クレアは前日作った『変質薬』を一気に呷る。舌から喉にかけて張り付くような苦味を感じた直後、眼球が焼け付くように痛む。それと同時に全身――頭から毛先、眼球、胸、腹、足まで全てを針で刺されたかのような痛みのせいで床にうずくまってしまう。指の一本すらも満足に動かすことが出来なかった。
どれほど苦しんだのだろうか。永遠に続くとすら思える苦痛はいつの間にか収まり、身体からは先程までの事が無かったかのように痛みが抜けていた。
立ち上がって薬の効果を見ようと鏡を見つめると、思わず息を呑む。そこにあったのは懐かしい色だった。
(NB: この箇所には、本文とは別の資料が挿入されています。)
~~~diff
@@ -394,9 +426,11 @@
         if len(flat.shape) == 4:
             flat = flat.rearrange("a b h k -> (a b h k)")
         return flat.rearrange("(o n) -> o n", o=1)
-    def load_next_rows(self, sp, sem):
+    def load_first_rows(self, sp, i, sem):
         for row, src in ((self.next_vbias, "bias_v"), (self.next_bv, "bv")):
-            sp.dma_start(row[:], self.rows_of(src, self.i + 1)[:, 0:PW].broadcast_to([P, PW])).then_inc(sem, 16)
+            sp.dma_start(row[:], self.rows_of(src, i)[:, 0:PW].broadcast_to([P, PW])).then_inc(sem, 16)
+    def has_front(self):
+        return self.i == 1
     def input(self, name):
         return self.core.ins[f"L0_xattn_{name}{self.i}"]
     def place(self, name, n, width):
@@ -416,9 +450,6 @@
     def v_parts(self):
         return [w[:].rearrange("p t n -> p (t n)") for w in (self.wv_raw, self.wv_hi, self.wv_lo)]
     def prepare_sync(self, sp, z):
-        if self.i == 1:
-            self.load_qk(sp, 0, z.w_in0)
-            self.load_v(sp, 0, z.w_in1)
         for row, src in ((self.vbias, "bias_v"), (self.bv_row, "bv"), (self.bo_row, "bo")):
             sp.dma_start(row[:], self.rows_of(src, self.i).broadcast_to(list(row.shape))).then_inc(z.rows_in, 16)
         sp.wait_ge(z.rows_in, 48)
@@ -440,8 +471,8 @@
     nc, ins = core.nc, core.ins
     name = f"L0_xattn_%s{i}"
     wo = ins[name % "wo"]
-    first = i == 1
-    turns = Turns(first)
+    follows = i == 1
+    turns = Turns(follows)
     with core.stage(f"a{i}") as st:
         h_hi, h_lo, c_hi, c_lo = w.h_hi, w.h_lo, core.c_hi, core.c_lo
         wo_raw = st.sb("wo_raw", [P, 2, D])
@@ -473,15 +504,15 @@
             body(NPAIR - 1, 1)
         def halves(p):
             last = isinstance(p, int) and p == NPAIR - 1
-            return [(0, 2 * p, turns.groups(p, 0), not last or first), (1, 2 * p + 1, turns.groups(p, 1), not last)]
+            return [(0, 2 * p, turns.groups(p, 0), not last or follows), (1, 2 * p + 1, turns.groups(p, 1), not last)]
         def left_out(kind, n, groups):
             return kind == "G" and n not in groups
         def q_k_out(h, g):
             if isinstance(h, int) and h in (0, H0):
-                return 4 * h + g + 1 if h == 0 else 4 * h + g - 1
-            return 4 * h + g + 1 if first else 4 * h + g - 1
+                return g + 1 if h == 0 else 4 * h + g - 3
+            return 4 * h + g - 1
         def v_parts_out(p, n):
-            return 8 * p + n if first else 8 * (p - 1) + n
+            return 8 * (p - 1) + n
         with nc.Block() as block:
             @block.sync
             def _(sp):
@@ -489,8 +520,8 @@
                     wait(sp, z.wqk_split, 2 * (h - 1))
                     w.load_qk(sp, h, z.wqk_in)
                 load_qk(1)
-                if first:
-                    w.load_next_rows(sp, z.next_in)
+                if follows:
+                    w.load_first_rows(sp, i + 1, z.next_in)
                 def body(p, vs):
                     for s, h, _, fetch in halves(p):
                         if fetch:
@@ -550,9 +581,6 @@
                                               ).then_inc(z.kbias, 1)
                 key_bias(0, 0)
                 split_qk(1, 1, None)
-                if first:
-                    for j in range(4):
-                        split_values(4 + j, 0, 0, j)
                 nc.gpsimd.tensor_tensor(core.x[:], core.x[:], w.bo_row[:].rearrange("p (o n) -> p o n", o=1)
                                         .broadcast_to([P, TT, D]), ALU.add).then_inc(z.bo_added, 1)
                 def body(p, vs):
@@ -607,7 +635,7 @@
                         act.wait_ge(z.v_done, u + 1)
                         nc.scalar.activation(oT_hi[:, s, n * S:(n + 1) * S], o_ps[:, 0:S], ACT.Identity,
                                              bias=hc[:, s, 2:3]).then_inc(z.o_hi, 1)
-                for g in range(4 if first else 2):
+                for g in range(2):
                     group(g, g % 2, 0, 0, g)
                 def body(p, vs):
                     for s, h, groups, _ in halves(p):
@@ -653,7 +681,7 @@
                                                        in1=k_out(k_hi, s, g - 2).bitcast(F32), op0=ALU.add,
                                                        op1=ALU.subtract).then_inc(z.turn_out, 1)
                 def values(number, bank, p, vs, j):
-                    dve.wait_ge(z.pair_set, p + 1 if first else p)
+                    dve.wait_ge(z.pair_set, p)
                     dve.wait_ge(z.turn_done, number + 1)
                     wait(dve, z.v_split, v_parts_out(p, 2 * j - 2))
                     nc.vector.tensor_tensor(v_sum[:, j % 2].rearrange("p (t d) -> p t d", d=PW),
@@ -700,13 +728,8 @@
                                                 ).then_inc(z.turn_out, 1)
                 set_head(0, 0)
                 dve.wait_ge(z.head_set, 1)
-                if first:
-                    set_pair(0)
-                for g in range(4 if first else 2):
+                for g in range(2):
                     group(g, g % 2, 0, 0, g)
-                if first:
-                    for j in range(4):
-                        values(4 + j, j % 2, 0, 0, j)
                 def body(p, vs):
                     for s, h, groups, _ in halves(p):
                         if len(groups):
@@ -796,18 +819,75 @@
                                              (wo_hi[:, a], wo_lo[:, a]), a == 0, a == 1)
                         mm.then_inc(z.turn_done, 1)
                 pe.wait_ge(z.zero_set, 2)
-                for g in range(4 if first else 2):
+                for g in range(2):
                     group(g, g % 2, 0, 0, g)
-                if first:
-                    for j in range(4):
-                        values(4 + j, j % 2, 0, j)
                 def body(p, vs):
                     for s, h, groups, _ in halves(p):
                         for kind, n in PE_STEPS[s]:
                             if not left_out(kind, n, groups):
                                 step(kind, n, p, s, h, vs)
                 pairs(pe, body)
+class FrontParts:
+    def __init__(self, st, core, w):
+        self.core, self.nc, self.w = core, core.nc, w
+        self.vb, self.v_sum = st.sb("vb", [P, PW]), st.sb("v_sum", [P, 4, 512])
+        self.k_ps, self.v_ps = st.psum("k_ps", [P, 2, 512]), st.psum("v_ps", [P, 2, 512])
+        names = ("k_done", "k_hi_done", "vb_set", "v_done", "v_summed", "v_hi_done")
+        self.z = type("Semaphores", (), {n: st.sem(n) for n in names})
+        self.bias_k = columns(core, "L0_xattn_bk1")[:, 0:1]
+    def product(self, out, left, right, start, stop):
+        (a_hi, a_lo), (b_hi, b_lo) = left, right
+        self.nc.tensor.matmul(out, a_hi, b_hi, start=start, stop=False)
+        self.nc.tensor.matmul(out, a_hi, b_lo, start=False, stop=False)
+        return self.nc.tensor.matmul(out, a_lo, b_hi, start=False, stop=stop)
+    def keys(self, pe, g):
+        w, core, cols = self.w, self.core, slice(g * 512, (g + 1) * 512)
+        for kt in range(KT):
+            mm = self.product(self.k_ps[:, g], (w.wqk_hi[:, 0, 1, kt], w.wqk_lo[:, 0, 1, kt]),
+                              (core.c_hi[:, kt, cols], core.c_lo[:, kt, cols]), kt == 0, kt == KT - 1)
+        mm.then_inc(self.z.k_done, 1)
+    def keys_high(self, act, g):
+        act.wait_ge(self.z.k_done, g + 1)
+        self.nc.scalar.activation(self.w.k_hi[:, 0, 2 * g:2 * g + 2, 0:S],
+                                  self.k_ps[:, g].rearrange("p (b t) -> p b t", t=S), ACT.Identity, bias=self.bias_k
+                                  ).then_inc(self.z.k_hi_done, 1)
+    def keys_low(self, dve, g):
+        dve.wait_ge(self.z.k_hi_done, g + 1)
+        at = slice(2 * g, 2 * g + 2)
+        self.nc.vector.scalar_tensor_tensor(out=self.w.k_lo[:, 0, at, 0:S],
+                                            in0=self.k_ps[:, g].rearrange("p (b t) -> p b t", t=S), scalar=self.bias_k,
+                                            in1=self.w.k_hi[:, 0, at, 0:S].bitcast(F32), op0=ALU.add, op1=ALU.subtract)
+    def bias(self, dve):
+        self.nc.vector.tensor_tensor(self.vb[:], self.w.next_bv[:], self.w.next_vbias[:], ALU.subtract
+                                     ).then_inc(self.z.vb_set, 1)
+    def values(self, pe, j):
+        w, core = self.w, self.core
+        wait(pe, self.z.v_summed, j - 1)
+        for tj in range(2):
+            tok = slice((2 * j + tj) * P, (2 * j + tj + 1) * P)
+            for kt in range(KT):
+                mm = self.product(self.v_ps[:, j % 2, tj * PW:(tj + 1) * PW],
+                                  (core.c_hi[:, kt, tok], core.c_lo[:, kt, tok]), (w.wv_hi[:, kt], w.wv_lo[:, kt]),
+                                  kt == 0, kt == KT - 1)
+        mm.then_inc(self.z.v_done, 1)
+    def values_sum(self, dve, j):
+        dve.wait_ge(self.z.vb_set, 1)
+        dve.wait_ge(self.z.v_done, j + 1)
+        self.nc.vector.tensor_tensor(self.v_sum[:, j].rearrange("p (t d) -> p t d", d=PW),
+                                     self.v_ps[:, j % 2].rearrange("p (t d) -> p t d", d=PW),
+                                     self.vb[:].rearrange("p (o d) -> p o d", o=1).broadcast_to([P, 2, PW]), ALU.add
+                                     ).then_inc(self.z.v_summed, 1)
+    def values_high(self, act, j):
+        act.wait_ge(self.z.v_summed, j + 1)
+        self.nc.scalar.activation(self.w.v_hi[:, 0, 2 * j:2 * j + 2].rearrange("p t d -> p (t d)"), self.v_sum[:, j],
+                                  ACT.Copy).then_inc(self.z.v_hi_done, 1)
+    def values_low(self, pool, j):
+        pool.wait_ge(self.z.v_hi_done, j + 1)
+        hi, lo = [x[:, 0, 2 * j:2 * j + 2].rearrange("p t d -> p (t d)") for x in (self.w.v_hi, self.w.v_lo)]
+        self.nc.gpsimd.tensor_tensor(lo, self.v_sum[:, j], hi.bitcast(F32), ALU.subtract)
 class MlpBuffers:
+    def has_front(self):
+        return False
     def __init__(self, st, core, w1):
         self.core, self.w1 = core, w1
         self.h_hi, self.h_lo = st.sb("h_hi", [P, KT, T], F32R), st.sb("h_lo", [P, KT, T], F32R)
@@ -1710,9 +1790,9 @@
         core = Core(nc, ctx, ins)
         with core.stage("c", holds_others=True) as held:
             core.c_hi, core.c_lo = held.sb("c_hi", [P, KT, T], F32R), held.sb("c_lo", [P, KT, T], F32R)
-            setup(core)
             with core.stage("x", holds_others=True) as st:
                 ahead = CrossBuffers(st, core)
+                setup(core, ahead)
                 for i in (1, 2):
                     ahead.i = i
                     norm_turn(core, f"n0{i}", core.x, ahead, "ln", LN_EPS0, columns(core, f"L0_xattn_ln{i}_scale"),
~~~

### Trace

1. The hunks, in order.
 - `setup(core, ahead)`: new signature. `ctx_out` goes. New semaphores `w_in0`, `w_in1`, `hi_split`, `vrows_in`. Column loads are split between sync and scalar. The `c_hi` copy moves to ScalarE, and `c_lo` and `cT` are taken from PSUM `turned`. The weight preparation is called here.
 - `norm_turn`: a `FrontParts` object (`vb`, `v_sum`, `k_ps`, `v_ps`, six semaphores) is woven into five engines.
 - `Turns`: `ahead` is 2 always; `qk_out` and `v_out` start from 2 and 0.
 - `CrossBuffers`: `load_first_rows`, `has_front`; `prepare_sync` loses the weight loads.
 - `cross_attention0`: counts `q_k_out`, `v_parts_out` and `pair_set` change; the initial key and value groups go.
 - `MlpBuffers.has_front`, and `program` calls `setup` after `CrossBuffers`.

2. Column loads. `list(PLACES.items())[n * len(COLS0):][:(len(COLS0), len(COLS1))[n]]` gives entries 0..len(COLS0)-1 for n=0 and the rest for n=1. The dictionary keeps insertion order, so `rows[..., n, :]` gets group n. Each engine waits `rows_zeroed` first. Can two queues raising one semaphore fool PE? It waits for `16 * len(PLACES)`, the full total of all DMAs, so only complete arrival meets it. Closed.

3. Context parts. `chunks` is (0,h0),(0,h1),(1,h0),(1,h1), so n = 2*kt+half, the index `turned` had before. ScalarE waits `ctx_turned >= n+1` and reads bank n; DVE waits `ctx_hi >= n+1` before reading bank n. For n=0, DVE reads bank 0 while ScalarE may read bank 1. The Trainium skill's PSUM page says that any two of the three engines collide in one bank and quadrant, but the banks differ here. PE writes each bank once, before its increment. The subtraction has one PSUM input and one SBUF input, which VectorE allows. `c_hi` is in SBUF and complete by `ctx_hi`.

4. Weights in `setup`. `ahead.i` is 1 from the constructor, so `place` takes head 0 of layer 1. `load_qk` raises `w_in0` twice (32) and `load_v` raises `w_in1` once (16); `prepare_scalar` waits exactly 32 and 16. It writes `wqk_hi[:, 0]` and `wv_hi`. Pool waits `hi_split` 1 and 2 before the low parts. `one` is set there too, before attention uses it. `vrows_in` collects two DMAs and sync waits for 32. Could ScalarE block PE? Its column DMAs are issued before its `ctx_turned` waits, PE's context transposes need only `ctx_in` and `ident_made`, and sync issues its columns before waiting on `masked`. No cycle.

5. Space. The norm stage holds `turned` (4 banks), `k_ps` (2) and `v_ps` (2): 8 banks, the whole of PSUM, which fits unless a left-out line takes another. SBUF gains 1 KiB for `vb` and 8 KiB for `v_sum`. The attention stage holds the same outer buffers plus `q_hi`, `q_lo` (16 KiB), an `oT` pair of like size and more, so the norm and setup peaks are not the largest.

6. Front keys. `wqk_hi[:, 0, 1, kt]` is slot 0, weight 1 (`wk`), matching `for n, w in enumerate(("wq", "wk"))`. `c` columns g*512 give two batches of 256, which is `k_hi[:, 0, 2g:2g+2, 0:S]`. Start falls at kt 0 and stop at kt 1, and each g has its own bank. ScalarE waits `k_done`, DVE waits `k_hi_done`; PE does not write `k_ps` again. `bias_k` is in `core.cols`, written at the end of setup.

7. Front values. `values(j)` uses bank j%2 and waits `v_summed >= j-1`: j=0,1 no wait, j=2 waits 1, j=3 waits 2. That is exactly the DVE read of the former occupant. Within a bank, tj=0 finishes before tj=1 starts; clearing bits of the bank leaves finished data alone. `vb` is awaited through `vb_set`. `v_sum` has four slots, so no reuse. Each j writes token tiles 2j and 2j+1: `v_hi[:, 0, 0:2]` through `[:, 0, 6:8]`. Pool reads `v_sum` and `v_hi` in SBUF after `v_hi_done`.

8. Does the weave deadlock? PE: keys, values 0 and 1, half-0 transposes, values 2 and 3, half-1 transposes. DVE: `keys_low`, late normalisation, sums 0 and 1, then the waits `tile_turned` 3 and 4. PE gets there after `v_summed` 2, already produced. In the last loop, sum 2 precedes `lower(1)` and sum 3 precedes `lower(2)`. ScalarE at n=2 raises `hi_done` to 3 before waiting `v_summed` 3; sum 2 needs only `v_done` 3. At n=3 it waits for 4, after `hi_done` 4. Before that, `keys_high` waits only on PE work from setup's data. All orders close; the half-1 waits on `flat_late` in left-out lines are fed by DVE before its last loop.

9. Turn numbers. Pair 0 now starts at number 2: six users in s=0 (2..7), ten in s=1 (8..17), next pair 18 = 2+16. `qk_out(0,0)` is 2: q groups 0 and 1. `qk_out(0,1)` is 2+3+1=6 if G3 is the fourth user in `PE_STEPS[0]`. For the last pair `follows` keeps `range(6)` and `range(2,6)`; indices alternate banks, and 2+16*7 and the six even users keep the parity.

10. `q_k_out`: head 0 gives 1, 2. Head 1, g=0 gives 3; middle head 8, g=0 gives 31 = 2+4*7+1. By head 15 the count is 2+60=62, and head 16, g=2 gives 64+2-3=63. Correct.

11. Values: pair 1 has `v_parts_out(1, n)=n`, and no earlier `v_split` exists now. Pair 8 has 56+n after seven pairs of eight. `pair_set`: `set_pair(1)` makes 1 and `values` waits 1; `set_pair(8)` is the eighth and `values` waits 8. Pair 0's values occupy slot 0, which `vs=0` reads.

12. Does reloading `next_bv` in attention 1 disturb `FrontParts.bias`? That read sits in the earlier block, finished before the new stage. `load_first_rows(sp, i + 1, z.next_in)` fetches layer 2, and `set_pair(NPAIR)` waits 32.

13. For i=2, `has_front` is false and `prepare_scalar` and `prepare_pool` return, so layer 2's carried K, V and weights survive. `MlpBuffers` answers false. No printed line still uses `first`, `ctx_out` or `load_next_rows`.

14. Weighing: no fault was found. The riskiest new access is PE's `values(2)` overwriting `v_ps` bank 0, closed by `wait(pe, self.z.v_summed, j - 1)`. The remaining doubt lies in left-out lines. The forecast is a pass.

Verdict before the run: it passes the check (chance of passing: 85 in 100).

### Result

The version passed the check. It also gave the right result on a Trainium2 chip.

肩より少し上辺りまで切られた髪の毛は今までの白銀の色とは真逆の漆黒の髪。そして瞳も彼女の姉と同じ若々しい樹木の色……翠色へと変化していた。それだけではない。クレアは元々つり目気味の奥二重だったが、今は丸目気味の優し気の漂う一重になり、これではまるで――――。
「姉、様……?」
出た声が予想以上に低くなっていたことに対しても驚くが、それよりも瞳だ。自身の瞳を鏡越しに見つめ一瞬思わず姉を思い出すが、鏡の中の自分も同じ様に手を伸ばしているのが目に入って、正気に戻る。先程までの幻想を振り払う。姉はもうここにはいないのだ。そんなこと分かっている筈なのに、同じ色を久しぶりに見ただけで動揺してしまった。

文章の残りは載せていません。